Mar 31, 2013

Recovery is a process, not a thing

Let’s get recovery right.

Recovery is a process, not a thing. A process (like learning), not a thing (like a diploma).

Recovery is experienced, like jumping in a pool is experienced, like driving a car is experienced, like washing your face is experienced, like hanging out with friends or praying is experienced. Recovery is the experience of  making decisions, learning from successes and mistakes, asserting control, making progress. Living meaningfully.

In the world of sobriety, recovery is doing what it takes to  avoid that next drink. In the world of mental health, recovery is coming to terms with the world, finding strengths,  figuring out what helps, confronting limitations, handling risks.

If recovery were a thing, clinical systems could be optimized to deliver it. People could buy it, hang it on their wall. Institutions could control it, install it in people, restrict access to it, audit its functioning, tinker with it, put it in a can. These days, we would see it branded, with a social media onslaught and offbeat commercials. 

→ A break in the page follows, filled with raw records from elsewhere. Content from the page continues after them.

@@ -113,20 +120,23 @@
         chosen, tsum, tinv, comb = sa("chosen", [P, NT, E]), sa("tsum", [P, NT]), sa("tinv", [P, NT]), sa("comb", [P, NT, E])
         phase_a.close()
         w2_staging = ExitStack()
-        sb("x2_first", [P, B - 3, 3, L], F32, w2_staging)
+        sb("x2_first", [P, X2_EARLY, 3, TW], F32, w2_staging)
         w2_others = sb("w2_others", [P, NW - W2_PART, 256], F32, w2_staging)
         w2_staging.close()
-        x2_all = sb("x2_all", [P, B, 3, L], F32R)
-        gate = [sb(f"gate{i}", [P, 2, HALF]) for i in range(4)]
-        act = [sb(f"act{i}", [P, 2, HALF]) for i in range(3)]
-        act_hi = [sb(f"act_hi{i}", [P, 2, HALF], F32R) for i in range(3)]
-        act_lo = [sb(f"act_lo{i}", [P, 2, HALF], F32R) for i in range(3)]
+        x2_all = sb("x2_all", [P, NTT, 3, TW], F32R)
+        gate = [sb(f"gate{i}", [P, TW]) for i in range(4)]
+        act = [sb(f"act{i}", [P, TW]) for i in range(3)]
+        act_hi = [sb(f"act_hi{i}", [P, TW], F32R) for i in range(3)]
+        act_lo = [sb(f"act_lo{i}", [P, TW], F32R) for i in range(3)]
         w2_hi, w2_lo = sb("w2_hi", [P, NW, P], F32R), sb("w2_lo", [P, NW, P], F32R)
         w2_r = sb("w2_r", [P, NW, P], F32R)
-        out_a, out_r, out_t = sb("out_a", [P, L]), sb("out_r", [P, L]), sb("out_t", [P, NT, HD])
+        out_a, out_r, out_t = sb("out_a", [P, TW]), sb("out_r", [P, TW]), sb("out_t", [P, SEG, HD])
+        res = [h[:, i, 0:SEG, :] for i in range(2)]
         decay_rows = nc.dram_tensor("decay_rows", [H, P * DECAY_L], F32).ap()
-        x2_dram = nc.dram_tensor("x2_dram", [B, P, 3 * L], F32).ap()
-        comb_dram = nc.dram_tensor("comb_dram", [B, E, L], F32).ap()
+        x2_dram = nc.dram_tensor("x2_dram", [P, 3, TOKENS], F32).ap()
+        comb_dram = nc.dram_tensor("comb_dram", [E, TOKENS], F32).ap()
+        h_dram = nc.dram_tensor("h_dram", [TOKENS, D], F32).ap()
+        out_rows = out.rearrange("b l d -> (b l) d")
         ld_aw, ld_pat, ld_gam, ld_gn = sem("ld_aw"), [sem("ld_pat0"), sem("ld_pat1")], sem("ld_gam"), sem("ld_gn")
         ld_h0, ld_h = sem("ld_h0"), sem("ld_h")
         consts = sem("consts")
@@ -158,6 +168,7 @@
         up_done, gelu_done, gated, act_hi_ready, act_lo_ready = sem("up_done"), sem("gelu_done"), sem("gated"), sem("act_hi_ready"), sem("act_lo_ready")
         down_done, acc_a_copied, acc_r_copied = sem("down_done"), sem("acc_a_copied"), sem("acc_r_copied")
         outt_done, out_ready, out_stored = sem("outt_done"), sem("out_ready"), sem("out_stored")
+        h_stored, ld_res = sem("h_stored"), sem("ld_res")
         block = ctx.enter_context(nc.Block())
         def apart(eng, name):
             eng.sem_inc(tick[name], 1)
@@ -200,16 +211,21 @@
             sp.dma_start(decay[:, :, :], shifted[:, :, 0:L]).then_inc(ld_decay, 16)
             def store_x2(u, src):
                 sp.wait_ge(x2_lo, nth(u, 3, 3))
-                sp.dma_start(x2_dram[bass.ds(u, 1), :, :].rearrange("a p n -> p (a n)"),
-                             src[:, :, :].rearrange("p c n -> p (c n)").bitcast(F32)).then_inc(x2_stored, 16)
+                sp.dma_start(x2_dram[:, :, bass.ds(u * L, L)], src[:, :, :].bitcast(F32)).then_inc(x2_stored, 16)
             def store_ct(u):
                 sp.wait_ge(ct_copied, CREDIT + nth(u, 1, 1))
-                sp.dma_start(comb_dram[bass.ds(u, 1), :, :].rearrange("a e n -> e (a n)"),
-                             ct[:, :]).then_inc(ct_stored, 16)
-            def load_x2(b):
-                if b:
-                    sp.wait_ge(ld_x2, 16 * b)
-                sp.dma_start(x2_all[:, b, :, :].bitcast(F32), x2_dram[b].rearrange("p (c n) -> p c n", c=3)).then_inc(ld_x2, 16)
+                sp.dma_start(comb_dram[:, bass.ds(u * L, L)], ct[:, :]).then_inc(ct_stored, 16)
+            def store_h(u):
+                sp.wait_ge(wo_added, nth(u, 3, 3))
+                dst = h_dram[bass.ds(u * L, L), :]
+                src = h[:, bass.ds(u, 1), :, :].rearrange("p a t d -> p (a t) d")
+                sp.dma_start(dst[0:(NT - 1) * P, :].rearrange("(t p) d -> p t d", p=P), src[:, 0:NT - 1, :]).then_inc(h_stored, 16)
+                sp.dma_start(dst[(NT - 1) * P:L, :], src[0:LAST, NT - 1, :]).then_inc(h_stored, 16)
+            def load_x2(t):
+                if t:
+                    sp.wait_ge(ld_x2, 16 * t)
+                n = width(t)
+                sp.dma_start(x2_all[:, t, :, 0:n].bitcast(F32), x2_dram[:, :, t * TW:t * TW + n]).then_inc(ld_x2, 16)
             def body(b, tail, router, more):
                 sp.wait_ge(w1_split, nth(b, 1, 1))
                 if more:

But no one can deliver recovery.

If recovery were a thing, it might get written up into a technique. But as soon as an experience or process becomes a technique, people start quibbling about whether the technique adequately embodies the process, and about the wording of the instructions that go with it. Technique-users who go through the motions would have the experience of following instructions. Would technique-users find recovery? Maybe sometimes.

Mental health recovery as a concept (note: a concept is a thing) started as a revolution, a liberation movement from institutionalization. Institutionalization steals people’s decision-making capacity. It is inherently coercive. Inmates are controlled. That’s the whole point of living locked down,  observed 24/7, shackled,  restrained, the usual process through the 1960s, 1970s, some places even today.  Recovery showed up as the process of getting power back. The context of institutionalization may offer some historical context, but is now understood to be optional.

A person can experience recovery no matter what the starting point.

Recovery is people achieving success, the way that works for them.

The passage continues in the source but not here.